Given an elliptic curve E defined over Q and a prime number p, this function returns the local Tamagawa number of E at p, which is the index in E(Q_p) of the subgroup E^0(Q_p) of points with nonsingular reduction modulo p. For any prime p that is of good reduction for E, this function returns 1.
Given an elliptic curve E defined over Q, this function returns the sequence of Tamagawa numbers at each of the bad primes of E, as defined above.
Given an elliptic curve E defined over Q and a prime number p, this function returns the local information at the prime p as a 5-tuple, consisting of p, its multiplicity in the discriminant, its multiplicity in the conductor, the Tamagawa number at p and the Kodaira symbol.
Given an elliptic curve E this function returns a sequence of tuples, each of which contains the local information at a bad prime. The tuples consist of a bad prime p, its multiplicity in the discriminant, its multiplicity in the conductor, the Tamagawa number at p and the Kodaira symbol.

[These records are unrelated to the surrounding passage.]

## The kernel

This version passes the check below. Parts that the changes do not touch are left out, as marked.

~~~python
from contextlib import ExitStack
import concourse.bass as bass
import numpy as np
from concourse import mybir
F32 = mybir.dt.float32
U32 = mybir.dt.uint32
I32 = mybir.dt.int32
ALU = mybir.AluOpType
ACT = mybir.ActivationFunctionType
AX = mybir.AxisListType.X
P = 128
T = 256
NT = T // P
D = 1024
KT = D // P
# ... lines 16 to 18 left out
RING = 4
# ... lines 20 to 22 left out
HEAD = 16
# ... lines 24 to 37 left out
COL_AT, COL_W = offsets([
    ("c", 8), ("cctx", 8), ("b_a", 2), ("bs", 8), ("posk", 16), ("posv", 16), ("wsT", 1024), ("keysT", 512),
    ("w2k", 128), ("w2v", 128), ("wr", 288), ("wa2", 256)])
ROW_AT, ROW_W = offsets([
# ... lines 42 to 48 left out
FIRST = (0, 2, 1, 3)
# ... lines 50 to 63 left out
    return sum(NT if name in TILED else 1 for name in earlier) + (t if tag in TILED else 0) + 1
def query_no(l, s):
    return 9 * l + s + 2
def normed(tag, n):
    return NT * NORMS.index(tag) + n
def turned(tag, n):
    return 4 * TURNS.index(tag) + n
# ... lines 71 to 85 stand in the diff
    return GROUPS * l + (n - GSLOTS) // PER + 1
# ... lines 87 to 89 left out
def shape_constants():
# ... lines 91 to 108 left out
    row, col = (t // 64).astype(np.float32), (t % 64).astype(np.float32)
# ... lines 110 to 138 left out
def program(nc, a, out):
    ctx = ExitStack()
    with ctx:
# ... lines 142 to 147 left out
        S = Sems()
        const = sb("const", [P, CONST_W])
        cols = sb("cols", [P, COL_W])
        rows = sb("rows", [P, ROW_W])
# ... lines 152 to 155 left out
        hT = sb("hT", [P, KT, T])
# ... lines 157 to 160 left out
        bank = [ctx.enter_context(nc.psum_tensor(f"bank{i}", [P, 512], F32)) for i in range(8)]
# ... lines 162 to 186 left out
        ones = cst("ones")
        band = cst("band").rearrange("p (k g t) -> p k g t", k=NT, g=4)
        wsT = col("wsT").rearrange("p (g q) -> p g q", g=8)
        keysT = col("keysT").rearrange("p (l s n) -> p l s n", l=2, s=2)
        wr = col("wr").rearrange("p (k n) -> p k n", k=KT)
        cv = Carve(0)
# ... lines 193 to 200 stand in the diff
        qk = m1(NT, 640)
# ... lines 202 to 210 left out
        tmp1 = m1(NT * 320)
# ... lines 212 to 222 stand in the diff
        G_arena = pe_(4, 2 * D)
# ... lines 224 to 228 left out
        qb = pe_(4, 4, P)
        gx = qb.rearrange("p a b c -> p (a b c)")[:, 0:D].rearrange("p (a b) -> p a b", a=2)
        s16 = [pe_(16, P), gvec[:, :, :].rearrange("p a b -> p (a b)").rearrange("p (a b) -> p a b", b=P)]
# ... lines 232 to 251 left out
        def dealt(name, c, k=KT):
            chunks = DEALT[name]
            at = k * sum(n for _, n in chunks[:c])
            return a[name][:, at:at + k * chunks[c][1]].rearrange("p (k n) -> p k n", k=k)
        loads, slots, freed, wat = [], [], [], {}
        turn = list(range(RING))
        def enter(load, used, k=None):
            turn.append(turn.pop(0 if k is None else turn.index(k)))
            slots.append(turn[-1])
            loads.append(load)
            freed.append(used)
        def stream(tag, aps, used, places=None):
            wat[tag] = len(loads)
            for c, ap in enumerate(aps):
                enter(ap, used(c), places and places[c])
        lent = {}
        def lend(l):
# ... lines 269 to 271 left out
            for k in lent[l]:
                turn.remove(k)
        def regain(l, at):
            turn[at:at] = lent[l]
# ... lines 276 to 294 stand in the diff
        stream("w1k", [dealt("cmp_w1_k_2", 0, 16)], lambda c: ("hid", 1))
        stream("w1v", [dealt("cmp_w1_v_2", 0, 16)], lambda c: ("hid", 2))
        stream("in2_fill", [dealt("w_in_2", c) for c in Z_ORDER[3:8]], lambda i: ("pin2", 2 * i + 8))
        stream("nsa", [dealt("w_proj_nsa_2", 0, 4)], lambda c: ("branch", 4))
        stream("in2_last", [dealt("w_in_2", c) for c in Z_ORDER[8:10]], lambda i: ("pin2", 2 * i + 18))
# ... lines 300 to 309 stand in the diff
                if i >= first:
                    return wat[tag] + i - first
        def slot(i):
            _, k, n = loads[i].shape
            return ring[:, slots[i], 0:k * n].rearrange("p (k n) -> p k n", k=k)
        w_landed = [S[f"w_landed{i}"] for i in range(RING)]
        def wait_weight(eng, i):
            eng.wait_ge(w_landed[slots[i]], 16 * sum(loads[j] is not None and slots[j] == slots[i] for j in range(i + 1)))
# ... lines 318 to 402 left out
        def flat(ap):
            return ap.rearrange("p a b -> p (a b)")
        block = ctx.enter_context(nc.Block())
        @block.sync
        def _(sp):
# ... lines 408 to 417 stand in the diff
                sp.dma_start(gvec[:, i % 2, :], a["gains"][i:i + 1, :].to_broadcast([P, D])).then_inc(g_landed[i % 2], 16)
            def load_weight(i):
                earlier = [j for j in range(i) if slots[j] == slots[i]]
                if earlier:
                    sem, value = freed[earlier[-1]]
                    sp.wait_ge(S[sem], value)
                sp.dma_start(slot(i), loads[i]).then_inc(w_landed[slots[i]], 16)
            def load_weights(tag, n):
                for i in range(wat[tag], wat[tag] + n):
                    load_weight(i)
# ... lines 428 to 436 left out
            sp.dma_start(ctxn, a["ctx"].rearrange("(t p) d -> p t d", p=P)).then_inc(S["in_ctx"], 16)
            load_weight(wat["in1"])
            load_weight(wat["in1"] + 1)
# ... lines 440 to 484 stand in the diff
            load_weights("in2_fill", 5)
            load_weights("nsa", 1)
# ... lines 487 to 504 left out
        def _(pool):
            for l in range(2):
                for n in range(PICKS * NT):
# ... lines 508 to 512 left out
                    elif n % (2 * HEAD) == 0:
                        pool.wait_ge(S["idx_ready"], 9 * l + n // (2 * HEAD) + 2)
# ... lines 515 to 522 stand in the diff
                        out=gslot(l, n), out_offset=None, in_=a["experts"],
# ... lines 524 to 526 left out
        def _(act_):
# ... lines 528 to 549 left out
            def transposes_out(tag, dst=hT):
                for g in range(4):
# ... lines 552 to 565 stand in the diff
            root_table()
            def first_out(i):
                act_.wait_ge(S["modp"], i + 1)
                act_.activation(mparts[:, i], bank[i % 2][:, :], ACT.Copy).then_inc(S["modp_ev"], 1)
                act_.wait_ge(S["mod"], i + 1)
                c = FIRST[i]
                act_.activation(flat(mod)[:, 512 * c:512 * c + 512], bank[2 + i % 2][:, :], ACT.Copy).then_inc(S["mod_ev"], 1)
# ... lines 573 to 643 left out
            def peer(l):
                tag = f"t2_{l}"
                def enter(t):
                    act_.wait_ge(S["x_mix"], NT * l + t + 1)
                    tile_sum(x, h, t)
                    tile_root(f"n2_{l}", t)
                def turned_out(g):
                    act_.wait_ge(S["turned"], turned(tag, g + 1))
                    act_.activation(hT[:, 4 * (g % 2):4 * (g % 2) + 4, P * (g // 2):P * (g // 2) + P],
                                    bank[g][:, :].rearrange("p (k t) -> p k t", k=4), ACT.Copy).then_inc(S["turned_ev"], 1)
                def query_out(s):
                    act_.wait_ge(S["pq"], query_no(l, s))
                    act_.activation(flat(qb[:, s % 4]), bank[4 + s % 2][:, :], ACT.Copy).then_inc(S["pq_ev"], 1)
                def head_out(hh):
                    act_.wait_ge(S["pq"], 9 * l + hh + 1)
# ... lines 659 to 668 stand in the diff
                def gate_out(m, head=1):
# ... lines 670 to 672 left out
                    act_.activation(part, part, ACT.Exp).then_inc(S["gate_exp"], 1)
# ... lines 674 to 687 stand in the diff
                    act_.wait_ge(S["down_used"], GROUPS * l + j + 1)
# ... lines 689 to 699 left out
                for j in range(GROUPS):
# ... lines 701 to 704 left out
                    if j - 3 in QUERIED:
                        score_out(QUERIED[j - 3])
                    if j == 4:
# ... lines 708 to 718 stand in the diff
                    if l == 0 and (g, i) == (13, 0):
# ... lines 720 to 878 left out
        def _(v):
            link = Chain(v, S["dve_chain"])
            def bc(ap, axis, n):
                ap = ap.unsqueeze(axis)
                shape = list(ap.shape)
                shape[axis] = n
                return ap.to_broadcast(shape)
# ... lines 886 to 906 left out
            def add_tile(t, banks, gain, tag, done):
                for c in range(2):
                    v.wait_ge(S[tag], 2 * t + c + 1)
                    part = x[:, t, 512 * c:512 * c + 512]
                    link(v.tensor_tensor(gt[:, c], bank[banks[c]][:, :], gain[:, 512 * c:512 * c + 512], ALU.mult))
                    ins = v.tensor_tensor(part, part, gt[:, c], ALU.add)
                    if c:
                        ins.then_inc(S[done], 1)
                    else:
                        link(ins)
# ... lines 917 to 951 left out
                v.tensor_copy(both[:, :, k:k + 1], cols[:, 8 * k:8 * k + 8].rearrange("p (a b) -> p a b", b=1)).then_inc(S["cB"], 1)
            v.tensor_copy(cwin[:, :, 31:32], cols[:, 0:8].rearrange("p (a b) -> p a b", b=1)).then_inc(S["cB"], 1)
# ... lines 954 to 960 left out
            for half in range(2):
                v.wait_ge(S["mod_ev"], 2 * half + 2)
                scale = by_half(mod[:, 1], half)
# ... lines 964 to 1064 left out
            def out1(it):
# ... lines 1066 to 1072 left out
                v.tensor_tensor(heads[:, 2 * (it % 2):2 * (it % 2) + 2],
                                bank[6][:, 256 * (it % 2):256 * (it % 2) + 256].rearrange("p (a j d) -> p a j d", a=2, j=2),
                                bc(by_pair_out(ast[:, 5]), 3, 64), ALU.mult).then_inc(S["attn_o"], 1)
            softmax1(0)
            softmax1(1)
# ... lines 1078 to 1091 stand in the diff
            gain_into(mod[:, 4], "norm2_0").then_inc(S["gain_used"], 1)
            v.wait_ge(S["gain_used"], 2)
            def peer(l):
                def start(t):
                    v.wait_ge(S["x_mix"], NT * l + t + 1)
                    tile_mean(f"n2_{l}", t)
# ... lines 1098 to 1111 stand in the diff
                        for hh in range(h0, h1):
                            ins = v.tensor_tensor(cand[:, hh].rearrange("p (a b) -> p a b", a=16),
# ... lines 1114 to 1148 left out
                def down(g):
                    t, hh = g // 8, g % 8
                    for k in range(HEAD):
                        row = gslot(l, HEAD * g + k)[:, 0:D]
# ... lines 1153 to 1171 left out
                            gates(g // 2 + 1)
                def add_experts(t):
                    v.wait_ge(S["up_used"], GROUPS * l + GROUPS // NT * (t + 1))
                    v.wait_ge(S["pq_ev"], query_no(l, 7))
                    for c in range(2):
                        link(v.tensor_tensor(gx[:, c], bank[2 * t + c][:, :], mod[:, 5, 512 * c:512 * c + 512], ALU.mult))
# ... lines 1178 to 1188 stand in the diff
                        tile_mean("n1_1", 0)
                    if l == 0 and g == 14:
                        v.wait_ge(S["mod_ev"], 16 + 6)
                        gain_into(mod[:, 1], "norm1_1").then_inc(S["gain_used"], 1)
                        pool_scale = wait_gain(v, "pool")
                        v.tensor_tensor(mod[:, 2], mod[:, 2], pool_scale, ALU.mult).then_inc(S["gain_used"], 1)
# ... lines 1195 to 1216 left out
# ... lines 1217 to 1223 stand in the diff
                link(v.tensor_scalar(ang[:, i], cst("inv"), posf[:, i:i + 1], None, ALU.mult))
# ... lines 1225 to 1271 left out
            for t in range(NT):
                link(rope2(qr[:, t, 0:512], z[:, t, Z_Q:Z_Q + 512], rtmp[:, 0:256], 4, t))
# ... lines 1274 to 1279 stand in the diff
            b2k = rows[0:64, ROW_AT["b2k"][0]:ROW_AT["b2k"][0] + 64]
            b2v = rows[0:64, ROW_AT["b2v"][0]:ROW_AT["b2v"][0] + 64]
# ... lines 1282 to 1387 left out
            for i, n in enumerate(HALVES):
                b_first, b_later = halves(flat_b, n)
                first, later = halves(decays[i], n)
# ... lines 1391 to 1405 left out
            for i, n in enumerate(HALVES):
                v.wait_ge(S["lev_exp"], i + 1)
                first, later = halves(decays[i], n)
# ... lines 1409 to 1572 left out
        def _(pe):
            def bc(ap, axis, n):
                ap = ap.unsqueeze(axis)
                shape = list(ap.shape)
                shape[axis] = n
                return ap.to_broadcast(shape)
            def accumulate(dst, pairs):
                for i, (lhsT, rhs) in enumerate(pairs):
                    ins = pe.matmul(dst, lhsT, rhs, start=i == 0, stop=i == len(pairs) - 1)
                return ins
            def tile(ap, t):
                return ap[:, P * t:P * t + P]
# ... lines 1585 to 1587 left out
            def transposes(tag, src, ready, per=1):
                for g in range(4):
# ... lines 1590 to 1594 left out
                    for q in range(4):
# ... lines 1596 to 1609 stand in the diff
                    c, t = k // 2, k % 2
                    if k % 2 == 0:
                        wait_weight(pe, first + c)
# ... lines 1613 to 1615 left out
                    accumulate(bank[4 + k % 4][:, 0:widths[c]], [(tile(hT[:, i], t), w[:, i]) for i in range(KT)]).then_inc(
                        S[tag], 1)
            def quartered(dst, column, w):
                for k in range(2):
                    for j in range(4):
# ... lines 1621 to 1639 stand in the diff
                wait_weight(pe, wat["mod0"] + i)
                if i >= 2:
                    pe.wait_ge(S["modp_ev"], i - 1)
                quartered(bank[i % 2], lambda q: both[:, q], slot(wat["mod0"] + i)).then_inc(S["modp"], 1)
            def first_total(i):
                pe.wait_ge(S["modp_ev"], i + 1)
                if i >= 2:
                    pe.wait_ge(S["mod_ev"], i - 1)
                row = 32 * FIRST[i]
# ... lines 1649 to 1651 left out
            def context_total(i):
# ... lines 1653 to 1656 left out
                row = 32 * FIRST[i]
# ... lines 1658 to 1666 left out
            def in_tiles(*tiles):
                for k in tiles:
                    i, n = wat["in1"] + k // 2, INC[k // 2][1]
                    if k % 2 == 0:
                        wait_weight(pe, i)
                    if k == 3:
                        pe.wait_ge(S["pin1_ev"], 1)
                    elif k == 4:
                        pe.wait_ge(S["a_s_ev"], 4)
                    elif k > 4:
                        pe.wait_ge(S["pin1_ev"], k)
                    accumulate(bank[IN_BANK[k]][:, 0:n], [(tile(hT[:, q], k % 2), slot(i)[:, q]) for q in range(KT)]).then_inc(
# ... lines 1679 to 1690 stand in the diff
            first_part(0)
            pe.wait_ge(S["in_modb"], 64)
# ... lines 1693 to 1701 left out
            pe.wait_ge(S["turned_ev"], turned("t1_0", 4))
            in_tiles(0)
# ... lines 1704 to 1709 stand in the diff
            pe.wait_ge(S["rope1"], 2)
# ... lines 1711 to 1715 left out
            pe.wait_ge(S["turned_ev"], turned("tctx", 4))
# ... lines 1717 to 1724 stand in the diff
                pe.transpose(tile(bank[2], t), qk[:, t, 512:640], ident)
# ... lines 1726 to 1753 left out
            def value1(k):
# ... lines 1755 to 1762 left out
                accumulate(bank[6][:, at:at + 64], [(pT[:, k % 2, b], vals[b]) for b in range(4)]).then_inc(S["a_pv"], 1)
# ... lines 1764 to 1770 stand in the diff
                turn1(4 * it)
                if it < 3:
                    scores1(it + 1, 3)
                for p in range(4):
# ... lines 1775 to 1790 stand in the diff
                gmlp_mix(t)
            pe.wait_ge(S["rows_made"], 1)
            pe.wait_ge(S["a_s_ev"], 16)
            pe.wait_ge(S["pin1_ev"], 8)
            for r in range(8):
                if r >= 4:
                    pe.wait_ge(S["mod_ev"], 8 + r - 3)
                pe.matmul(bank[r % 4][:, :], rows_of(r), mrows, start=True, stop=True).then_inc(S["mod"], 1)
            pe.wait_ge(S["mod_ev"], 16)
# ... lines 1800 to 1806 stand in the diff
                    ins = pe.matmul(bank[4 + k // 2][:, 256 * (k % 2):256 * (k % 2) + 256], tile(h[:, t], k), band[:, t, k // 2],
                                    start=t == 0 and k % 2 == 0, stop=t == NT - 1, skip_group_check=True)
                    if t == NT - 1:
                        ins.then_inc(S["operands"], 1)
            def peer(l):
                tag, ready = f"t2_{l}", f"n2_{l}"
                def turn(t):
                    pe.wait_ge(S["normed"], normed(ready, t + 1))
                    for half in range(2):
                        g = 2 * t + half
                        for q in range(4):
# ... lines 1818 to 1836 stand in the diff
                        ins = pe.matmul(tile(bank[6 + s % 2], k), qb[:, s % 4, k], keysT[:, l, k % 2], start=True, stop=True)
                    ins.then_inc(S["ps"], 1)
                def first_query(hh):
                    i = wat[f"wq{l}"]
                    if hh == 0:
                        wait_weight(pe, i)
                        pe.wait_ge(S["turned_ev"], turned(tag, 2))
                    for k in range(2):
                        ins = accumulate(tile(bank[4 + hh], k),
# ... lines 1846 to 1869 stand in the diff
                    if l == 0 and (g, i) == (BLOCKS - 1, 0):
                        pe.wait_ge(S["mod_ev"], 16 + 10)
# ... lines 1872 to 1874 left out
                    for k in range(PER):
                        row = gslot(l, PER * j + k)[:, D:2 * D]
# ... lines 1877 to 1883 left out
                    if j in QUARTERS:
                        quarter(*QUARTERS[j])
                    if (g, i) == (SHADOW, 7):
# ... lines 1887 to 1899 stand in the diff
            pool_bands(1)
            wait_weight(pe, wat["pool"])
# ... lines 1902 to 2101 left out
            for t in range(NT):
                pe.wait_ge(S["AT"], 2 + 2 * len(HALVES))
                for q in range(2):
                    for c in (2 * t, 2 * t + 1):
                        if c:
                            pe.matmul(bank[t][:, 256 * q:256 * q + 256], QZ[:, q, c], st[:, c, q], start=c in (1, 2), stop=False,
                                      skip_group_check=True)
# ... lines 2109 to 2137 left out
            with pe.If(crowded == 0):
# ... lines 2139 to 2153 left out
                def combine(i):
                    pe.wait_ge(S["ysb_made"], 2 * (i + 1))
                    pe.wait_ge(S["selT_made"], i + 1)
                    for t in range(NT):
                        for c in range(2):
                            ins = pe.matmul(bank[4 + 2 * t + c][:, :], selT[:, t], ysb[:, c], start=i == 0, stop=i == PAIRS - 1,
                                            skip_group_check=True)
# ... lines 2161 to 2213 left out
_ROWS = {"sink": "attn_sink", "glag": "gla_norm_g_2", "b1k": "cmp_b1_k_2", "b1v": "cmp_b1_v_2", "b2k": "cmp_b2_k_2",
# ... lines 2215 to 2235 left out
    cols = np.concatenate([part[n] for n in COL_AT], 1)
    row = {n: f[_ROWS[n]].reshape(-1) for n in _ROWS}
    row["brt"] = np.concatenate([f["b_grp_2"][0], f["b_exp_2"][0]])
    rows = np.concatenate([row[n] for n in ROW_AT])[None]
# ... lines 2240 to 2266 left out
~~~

Returns a string describing the reduction type: the possibilities are "Good", "Additive", "Split multiplicative" or "Unsplit multiplicative". These correspond to the type of singularity (if any) on the reduced curve. This function is necessary as the Kodaira symbols (see below) do not distinguish between split and unsplit multiplicative reduction.
Kodaira symbols have their own type SymKod. Apart from the two functions that determine symbols for elliptic curves, there is a special creation function and a comparison operator to test Kodaira symbols.

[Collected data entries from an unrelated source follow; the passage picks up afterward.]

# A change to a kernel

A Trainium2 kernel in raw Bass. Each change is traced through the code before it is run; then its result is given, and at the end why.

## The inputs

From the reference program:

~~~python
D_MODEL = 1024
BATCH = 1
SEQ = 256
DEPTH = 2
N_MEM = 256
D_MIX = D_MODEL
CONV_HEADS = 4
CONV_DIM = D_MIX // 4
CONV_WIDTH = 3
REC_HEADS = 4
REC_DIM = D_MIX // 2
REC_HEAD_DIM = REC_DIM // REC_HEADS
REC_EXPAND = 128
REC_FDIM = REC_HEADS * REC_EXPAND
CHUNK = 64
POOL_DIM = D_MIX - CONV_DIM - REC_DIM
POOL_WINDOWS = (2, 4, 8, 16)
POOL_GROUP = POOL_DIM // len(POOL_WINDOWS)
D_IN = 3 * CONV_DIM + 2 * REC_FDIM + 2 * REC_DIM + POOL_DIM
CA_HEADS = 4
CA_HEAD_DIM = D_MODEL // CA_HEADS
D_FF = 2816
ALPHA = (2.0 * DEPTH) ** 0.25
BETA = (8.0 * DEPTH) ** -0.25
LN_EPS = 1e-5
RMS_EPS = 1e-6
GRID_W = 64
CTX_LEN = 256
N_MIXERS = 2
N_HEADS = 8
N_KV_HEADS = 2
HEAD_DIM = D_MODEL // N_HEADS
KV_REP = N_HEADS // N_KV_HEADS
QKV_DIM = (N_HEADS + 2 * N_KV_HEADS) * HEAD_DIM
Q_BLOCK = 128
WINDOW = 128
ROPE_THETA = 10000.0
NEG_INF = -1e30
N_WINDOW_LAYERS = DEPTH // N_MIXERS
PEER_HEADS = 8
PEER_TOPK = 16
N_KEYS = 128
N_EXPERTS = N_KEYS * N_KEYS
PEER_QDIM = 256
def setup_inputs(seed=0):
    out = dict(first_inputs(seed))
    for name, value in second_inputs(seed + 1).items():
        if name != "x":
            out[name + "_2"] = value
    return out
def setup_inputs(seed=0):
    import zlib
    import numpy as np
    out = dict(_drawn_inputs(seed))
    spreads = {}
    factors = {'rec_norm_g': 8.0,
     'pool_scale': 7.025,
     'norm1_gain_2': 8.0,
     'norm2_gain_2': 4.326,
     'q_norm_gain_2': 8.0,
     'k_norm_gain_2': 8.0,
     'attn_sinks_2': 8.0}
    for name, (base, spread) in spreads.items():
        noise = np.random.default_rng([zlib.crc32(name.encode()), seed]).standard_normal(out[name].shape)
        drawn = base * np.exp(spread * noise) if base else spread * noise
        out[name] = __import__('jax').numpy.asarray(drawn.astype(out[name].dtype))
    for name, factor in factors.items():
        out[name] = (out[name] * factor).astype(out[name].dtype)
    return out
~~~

Given an elliptic curve E defined over Q and a prime number p, this function returns the reduction type of E modulo p in the form of a Kodaira symbol.
Given an elliptic curve E defined over Q, this function returns the reduction types of E modulo the bad primes in the form of a sequence of Kodaira symbols.
Given a string s, return the Kodaira symbol it represents. The values of s that are allowed are: "I0", "I1", "I2", ..., "In", "II", "III", "IV", and "I0*", "I1*", "I2*",...,"In*", "II*", "III*", "IV*". The dots stand for "Ik" with k a positive integer. The `generic' type "In" allows the matching of types "In" for any integer n>0 (and similarly for "In*").
Given two Kodaira symbols h and k, this function returns true if and only if either both are identical, or one is generic (of the form "In", or "In*") and the other is specific of the same type: "In" will compare equal with any of "I1", "I2", "I3", etc., and "In*" will compare equal with any of "I1*", "I2*", "I3*", etc. Note however that "In" and "I3" are different from the point of view of set creation.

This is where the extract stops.